With the McCutcheon v. FEC ruling, we witness another decision in favor of inequality. While there were many erroneous conceptualizations running the majority decision, of principal importance is their understanding of money. For the conservatives on the court, it seems money is just a thing which carries no intrinsic weight, it may be gifted for nothing in return because it is just some object that a possessor may use as they see fit. But as the political theorist G.A. Cohen argued, money is no object; money is freedom in a capitalist society. The conservatives of the Supreme Court face a philosophical dilemma. Either money is not freedom, and in which case restrictions on political contributions are trivial, such that other factors tip the scales towards not overturning those restrictions, or money is freedom, but in which case those spending restrictions should stay in place, for reasons I shall soon make clear. Either way, such restrictions are warranted.

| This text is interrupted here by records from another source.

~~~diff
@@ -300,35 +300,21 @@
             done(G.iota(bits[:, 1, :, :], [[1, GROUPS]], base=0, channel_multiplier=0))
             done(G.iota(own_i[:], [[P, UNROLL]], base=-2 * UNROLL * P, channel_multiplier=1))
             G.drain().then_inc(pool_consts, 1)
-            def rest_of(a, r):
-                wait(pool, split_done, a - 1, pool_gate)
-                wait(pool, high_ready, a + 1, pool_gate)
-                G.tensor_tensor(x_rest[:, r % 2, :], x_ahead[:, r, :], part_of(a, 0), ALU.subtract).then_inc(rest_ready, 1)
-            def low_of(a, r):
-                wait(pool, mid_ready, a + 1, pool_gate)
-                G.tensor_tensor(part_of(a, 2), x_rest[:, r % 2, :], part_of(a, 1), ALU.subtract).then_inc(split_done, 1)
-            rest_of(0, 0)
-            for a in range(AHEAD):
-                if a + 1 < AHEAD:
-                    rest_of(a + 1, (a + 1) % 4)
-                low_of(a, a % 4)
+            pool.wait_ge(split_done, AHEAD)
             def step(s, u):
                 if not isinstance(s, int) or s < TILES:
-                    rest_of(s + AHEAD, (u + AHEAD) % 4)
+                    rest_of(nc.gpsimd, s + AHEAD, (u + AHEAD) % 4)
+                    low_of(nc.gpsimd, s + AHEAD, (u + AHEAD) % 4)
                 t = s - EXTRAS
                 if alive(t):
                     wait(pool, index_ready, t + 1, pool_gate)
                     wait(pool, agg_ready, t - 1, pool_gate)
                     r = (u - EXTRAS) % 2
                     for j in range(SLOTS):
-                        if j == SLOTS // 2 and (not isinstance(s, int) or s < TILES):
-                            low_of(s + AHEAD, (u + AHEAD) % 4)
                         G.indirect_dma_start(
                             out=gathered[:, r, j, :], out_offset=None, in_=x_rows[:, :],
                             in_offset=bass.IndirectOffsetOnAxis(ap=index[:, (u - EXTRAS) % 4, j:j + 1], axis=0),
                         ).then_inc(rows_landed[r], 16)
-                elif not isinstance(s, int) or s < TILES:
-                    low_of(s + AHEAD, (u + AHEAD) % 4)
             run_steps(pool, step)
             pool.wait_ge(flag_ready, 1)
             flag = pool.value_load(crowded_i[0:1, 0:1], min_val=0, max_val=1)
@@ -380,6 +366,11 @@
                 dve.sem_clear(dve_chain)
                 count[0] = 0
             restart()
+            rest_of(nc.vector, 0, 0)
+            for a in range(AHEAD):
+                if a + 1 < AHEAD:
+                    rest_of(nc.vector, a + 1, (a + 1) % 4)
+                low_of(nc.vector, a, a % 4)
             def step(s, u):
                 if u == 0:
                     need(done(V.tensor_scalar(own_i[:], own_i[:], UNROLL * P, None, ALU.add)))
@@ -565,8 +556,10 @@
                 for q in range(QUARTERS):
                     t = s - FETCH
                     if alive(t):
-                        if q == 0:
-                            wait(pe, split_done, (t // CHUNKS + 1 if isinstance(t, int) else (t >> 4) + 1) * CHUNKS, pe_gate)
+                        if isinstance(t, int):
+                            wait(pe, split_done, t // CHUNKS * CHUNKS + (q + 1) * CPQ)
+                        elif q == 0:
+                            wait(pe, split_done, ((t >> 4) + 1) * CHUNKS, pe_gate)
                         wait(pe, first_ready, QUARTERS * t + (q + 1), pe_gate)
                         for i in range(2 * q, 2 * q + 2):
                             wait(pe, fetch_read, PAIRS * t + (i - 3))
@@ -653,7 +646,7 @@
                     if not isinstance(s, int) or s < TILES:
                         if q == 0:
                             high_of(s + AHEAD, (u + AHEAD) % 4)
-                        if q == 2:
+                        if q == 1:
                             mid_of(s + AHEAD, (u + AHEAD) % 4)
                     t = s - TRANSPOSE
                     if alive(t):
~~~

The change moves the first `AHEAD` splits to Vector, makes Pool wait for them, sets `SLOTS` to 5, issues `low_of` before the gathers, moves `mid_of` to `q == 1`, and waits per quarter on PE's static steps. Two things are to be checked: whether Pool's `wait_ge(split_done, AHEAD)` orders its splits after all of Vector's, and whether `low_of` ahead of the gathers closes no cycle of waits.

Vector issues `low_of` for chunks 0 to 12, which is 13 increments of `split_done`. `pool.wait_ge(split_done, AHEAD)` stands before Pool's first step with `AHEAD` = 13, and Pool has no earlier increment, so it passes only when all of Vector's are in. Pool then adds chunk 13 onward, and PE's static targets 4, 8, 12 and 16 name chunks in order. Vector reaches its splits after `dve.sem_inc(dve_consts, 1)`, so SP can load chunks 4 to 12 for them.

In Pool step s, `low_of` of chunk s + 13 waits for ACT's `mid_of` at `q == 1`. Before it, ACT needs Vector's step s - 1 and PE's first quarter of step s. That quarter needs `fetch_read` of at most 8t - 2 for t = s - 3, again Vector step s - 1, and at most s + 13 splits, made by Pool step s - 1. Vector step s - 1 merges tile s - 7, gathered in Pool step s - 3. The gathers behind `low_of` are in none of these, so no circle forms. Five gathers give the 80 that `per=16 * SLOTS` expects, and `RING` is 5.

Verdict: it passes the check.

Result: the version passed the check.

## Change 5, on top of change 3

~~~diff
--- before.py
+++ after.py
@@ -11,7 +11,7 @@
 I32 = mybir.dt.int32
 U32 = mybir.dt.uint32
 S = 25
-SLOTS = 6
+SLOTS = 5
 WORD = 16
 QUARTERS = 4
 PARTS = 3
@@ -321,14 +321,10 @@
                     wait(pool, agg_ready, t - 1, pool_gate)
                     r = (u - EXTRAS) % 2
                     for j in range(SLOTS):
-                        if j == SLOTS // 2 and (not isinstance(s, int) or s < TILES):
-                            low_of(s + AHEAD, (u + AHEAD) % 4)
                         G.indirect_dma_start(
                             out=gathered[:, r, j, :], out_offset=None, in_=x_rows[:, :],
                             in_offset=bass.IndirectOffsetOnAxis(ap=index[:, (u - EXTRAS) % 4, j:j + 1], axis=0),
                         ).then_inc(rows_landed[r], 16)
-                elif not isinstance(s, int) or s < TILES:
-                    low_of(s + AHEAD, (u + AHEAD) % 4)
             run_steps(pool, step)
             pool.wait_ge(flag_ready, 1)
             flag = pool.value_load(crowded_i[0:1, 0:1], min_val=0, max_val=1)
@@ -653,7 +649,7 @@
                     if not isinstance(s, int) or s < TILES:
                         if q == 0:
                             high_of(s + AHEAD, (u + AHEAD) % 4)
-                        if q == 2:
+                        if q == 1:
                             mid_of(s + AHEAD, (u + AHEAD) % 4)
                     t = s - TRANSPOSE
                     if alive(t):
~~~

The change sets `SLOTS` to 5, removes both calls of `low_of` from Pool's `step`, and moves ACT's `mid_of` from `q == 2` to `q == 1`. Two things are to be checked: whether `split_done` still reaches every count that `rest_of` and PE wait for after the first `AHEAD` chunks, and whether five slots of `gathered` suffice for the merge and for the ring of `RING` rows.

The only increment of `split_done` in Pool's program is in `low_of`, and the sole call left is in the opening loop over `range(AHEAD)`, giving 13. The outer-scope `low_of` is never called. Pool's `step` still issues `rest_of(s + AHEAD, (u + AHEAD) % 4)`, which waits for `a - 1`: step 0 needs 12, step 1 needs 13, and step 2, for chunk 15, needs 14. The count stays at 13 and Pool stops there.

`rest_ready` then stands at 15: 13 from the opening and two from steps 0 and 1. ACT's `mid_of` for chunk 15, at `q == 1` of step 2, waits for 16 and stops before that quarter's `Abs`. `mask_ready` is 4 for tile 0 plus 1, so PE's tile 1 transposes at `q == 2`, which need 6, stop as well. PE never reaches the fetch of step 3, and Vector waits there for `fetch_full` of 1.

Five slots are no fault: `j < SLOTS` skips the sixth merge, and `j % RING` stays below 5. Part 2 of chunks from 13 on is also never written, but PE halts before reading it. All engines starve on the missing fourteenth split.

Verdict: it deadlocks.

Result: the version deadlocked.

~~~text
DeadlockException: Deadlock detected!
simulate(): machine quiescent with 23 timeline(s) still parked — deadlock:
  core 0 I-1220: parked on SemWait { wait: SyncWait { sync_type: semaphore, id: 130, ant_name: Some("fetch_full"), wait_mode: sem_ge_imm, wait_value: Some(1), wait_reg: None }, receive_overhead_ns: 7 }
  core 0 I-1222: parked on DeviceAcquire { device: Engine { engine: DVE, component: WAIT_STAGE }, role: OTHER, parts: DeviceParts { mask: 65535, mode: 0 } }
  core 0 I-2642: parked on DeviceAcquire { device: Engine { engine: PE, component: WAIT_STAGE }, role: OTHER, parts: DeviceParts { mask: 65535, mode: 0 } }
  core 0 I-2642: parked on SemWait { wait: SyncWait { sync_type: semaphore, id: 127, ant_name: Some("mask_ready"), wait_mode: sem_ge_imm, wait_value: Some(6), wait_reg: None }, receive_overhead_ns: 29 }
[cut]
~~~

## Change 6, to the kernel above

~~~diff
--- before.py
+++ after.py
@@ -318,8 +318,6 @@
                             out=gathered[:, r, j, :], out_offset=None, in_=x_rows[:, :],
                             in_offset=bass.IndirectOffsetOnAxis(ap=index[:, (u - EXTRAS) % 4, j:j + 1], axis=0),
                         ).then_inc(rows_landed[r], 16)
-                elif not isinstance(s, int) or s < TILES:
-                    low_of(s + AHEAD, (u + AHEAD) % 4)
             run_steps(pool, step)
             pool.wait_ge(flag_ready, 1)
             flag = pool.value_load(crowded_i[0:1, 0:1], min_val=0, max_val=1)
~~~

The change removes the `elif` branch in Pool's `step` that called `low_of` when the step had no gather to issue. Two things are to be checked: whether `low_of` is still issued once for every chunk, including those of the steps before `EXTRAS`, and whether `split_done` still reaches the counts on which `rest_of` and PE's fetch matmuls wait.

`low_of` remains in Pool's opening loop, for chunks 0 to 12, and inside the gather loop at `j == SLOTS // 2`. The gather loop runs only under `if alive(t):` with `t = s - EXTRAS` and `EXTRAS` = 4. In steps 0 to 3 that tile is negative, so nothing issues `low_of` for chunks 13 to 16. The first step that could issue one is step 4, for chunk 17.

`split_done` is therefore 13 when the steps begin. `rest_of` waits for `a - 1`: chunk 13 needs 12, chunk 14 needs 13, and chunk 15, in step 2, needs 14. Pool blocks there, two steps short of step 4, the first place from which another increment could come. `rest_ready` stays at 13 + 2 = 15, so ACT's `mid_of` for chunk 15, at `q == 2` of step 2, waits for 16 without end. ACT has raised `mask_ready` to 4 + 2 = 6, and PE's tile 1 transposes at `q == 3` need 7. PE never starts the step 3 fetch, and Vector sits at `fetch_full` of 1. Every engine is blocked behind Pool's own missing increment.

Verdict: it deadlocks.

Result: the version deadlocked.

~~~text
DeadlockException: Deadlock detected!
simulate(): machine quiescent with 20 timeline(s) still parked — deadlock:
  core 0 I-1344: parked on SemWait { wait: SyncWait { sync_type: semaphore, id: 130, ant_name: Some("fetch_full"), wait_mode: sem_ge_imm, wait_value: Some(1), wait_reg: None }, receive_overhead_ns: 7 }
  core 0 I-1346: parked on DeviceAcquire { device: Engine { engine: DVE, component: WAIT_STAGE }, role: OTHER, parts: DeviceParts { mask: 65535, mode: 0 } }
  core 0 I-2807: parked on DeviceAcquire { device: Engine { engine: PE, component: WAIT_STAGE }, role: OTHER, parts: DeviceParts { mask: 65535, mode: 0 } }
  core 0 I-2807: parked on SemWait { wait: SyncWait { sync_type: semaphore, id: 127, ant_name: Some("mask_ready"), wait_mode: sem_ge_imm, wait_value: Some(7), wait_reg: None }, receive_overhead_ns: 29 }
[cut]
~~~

If money is freedom then restrictions on political spending are restrictions on freedom. As such, it seems obvious that this is the line of argument the conservative justices will want to take, but as we shall see, this conceptualization does not support their conclusions. If money is freedom, then poverty is a lack of freedom. As a society we have decided that poverty is acceptable (apparently!), such that we have decided that it is acceptable for persons to lack freedom. The question then is whether we find it acceptable for there to be restrictions in freedom, in the way of having rules for what wealthy and free persons may do with their money – their freedom.
We accept that people are poor and thus lack freedom if those persons are responsible for their poverty and lack of freedom – we tend to think it unfair if someone is made to suffer from bad luck if they made fiscally responsible choices throughout their life. If the wealthy are able to use their freedom to influence politicians to support legislation that benefits the wealthy, such as through tax cuts, then the wealthy will have a louder voice in policy discussion than the poor, and tax cuts will be balanced by cuts in welfare and assistance programs. Cutting funds for these programs has the result of making poor persons even more poor, which is to say, to take away even more freedoms from the poor. Here the poor are made less free by the actions of others, but as we only have reason to accept as just poverty that is caused by the poor person, we have no reason to accept this further lessening of freedom. As this lessening of freedom is caused by the unrestricted freedom of the wealthy and free, we have good reason to restrict the freedom of the wealthy in order to prevent the poor from being even less free.
I have tried to answer the conservative justices on their own terms by arguing that if money is freedom then there ought to be restrictions on political contributions. If money is not freedom then restrictions on political contributions by the wealthy are harmless, and other reasons for such restrictions overwhelm this aspect. Either way, we are lead to the conclusion that there should be restrictions on political contributions. I do think that money is freedom, such that I think it is more just for there to be restrictions on freedom for the wealthy, rather than the theft of more freedom from the poor.